Dataset items
========
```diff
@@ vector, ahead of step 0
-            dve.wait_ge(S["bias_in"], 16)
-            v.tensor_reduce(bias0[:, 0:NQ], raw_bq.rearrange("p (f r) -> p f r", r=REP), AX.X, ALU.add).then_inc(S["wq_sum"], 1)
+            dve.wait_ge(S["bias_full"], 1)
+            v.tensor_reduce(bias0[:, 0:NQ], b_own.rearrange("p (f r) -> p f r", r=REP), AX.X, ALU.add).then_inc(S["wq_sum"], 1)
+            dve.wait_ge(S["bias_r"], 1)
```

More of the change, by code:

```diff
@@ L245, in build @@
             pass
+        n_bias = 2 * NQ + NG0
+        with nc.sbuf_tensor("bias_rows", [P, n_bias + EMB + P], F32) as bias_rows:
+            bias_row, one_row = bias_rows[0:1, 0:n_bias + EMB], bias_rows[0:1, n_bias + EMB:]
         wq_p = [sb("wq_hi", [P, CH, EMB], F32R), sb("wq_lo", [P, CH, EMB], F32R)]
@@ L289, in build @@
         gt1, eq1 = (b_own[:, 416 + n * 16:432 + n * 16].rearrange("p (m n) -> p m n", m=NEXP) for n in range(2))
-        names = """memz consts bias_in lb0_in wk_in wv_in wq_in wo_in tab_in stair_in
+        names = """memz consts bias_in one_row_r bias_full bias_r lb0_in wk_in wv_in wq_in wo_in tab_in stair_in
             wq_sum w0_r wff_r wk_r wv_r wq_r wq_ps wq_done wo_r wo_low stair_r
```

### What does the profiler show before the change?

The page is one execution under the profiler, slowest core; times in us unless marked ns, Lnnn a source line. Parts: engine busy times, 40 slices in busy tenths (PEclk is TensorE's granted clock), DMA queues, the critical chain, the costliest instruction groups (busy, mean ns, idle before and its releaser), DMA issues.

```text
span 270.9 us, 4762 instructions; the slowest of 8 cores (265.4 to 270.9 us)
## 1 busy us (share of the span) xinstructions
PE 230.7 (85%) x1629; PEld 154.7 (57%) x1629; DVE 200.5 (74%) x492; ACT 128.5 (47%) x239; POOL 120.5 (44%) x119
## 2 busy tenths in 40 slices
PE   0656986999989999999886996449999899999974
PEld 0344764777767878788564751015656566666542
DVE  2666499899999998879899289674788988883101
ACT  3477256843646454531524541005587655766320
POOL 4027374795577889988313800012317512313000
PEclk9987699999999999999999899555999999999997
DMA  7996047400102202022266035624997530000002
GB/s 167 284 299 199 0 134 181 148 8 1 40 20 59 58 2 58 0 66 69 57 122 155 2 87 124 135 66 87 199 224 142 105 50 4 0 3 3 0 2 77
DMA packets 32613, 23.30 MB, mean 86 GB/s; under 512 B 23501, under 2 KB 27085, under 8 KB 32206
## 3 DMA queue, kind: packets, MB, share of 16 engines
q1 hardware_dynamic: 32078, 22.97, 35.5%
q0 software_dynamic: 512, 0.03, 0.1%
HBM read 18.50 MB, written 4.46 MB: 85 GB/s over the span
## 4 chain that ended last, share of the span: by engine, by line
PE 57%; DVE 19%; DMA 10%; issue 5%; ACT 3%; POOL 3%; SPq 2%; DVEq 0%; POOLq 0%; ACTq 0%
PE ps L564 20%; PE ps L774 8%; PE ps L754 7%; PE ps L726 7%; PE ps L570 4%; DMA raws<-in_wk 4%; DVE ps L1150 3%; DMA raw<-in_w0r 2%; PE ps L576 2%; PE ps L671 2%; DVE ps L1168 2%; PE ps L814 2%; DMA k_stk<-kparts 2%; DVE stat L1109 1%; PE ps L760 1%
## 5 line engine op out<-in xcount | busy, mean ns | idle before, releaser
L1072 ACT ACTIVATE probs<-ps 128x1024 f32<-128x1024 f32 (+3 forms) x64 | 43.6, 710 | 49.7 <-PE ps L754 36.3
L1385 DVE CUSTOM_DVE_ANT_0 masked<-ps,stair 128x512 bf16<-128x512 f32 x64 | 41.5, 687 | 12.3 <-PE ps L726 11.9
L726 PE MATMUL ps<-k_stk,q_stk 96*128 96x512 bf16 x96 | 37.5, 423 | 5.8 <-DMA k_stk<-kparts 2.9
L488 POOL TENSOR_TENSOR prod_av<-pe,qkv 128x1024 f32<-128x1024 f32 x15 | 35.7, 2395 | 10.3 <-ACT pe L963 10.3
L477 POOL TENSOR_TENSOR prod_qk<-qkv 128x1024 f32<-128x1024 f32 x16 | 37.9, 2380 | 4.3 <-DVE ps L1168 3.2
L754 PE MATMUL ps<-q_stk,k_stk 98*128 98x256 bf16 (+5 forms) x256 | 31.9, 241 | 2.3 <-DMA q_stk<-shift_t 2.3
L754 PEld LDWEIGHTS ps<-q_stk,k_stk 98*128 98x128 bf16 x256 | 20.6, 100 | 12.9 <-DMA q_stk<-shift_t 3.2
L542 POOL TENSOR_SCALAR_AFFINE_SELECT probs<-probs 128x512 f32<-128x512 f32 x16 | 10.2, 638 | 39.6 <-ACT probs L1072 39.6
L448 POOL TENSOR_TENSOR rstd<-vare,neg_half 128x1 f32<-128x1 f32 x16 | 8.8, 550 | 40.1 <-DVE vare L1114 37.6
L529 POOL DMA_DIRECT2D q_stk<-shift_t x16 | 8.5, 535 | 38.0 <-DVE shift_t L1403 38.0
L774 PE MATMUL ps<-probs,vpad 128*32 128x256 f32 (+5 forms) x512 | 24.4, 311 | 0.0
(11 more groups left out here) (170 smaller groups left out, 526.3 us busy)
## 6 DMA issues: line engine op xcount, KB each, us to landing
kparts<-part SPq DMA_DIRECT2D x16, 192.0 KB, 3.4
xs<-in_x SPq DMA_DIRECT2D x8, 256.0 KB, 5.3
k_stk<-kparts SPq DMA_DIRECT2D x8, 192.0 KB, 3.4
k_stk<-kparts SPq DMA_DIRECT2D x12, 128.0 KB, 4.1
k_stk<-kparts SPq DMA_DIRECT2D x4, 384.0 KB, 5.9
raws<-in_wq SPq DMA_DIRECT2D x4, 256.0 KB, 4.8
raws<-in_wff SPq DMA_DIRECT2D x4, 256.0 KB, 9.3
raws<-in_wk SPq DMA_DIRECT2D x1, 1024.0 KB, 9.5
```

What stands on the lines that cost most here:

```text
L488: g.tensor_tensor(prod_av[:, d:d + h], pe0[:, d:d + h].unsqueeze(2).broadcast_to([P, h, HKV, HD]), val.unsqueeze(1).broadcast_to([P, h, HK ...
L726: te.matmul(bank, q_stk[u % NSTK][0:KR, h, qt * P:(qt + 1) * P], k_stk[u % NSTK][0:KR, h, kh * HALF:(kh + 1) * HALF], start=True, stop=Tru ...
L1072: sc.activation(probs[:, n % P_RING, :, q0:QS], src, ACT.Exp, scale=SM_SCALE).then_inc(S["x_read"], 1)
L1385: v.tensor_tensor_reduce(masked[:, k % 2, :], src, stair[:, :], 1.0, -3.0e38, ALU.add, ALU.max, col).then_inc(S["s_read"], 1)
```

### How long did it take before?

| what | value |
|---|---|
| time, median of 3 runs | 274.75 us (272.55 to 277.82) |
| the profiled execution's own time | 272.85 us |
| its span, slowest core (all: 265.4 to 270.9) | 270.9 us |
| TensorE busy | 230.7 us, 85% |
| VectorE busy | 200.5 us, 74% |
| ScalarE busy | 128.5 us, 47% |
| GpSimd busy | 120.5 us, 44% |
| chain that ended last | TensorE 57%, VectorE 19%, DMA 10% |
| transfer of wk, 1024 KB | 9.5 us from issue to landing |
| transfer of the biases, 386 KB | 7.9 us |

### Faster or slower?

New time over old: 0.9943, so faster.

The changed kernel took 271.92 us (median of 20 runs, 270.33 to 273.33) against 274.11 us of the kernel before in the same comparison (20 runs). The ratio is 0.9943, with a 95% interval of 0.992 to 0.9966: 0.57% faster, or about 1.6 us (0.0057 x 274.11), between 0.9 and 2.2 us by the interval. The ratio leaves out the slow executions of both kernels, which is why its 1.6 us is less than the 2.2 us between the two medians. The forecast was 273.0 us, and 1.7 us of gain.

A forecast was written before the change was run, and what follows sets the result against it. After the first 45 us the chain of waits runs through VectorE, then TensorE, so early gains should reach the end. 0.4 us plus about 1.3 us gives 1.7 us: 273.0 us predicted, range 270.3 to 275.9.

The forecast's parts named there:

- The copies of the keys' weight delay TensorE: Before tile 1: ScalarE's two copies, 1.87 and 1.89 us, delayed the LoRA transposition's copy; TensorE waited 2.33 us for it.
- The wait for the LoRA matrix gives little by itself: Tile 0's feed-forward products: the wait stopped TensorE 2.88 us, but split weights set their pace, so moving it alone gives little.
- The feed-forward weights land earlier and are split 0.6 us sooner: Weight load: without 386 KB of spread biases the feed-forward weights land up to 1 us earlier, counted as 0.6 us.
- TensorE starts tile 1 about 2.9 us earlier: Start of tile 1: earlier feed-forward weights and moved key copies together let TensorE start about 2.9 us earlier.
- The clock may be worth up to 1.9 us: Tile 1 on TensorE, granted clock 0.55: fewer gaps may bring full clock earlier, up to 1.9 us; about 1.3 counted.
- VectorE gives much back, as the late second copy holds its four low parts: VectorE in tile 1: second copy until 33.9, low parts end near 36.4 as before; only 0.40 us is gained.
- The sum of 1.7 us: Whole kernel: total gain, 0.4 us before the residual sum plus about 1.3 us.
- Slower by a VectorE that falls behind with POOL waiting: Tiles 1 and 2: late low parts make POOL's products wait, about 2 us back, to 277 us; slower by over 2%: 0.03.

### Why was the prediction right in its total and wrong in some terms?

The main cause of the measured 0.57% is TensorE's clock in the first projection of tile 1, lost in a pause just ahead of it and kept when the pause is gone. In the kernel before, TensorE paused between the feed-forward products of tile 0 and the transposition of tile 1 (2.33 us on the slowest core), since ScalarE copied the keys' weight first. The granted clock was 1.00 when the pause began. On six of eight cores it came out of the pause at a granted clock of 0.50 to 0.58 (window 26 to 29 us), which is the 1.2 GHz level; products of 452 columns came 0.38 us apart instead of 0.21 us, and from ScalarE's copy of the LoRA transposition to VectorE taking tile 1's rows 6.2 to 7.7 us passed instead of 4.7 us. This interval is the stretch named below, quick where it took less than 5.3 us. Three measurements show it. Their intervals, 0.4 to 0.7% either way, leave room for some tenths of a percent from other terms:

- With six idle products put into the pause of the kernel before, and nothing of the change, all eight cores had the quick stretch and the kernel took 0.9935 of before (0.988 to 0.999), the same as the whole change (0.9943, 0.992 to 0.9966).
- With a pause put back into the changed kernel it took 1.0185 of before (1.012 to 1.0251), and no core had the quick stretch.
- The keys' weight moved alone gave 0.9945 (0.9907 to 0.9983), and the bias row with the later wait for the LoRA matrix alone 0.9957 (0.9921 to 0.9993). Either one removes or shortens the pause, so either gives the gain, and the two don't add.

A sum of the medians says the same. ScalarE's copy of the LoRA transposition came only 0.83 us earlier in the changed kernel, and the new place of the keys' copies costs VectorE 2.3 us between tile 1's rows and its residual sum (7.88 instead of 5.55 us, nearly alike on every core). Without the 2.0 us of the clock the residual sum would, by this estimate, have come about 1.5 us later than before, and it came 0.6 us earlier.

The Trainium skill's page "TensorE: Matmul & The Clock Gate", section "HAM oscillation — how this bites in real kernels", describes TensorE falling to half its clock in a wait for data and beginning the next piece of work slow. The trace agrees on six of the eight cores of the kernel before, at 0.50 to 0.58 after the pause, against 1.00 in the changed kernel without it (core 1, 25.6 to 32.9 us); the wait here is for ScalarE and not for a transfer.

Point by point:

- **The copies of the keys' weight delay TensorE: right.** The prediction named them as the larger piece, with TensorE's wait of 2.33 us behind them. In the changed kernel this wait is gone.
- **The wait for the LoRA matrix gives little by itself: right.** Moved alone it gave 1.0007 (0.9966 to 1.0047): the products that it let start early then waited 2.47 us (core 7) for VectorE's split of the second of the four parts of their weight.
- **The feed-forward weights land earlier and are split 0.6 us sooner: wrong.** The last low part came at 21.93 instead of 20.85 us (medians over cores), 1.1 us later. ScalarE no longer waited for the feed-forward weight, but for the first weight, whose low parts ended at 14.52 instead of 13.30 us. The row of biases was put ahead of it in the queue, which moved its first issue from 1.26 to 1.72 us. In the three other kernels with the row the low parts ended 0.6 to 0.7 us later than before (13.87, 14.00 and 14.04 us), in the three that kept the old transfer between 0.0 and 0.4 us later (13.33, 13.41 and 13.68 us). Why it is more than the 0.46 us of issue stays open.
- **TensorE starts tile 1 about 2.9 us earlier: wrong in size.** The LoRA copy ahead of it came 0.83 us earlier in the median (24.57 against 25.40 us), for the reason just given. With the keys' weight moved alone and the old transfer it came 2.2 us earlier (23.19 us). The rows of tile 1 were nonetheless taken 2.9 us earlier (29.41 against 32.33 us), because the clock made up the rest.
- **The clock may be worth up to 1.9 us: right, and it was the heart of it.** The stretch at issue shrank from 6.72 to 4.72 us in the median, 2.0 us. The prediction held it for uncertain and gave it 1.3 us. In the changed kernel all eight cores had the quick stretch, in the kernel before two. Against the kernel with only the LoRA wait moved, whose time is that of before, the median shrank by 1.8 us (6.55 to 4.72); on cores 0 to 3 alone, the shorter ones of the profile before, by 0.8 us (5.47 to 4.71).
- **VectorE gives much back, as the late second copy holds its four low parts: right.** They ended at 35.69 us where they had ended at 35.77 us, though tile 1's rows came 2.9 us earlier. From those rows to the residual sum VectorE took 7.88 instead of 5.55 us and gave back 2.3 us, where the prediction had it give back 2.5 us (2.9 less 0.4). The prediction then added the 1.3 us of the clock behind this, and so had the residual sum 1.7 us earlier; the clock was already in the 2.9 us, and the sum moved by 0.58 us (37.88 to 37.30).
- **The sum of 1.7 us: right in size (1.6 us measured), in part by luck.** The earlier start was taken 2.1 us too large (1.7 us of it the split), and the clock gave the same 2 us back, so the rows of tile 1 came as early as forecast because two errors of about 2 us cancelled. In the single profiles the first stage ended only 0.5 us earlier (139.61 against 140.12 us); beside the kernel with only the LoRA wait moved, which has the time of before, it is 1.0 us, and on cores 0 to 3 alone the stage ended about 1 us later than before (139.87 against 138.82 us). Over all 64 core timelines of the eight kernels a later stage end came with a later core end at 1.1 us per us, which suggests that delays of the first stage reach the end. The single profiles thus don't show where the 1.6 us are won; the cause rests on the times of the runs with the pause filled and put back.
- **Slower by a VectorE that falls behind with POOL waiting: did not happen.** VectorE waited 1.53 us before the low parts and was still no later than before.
========
Lines with "landing": return each one from the data above.

Exercise output.
## 6 DMA issues: line engine op xcount, KB each, us to landing
| transfer of wk, 1024 KB | 9.5 us from issue to landing |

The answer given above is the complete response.